Sarah Morris, Chief People Officer at Aviva said: “Working and looking after children means a constant juggling act and it’s clear that many fathers feel overlooked and under-supported by their employer in this respect. Progress is being made, but our research suggests there’s still a way to go.

“Family-friendly working policies can offer huge benefits to employers and workers alike, whether this means extended parental leave, flexible working, or options for job shares. We hope to see more employers introducing inclusive policies for both men and women, to help working parents strike a balance and get the most out of their lives, inside and outside work.”

The Aviva research also found:

  • 52% of parents believed there should be more support from the government for equal parental leave, while 69% wanted greater assistance for flexible working.
  • When respondents were asked to rank the most important factors when looking for a role, flexible working came second only to salary.
  • The poll found an interest amongst parents for job-sharing options, although only 4% of dads questioned were doing a job-share, compared to 9% of mums.
  • A further 48% of parents said they would consider a job share, but of these, almost two thirds said their employer did not offer them.

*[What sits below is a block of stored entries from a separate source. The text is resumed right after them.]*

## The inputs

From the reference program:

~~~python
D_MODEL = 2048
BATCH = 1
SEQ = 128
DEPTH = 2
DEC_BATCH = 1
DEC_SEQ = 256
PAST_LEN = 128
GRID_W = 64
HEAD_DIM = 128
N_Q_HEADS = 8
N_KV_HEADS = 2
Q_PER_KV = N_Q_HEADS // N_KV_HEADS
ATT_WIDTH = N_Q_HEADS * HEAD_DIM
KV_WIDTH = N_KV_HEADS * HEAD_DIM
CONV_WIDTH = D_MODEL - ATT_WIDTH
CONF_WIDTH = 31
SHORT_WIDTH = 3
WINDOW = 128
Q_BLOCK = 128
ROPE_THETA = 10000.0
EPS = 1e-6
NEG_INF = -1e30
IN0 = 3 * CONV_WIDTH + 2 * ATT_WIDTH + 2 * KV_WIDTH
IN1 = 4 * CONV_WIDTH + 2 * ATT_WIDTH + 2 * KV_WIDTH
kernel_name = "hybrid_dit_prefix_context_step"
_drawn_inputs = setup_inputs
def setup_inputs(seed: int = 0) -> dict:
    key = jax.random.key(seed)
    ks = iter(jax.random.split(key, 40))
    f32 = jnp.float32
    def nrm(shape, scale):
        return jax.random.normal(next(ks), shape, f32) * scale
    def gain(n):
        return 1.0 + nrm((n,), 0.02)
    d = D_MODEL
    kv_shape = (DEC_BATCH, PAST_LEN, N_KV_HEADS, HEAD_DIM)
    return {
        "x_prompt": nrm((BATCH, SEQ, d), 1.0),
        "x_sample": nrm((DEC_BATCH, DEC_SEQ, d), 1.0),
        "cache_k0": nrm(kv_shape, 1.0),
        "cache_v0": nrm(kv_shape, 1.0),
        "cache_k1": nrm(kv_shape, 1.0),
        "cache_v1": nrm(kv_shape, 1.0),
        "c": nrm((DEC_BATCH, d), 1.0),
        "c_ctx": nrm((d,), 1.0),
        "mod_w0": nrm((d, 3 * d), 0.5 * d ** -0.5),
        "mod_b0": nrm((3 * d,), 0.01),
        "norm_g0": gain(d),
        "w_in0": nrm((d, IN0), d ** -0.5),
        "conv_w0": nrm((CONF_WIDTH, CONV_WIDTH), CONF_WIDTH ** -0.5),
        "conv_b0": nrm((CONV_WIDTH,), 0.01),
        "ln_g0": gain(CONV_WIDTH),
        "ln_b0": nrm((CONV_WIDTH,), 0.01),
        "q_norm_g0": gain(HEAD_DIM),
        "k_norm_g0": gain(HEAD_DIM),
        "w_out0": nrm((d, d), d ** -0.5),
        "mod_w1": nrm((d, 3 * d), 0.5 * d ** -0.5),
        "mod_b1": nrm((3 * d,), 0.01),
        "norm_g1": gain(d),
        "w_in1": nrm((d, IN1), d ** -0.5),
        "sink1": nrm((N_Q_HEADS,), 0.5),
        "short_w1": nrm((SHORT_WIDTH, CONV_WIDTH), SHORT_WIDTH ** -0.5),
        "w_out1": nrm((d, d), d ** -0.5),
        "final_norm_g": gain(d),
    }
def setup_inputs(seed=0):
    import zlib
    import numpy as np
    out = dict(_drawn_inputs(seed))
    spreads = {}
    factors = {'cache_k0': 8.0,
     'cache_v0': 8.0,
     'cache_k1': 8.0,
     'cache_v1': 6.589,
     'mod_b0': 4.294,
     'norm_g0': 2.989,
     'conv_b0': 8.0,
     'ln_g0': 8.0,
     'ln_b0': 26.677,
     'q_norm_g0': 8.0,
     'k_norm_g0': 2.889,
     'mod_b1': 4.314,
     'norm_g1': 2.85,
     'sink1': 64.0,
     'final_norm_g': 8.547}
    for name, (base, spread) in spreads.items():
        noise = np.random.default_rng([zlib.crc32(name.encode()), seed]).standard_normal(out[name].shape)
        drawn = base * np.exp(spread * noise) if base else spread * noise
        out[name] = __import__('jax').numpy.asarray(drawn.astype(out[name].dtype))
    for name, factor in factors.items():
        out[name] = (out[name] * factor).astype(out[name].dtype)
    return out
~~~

Aviva has been practicing what it preaches by having one of the broadest Paternity benefits for their UK staff where they offer men and women equal parental leave with no requirement to share the parental leave between parents.

 

You can read more about Aviva’s own stance on Paternity here.

 

Notes:

*Survey carried out by Censuswide Research 18-30 May 2018, polling 1,000 fathers and 1,000 mothers with children aged 16 and under, across the UK.

**Parental Leave:

Under the Government’s Shared Parental Leave regulation, parents can share up to 50 weeks of leave and up to 37 weeks of pay.

Aviva’s equal parental leave policy entitles male and female employees to 26 weeks each on full basic pay on the arrival of a child. Parents are entitled to 52 weeks of leave of which 26 weeks is paid. On their return, parents will receive support to enable them to adapt back into work and any requests for flexible working will be considered.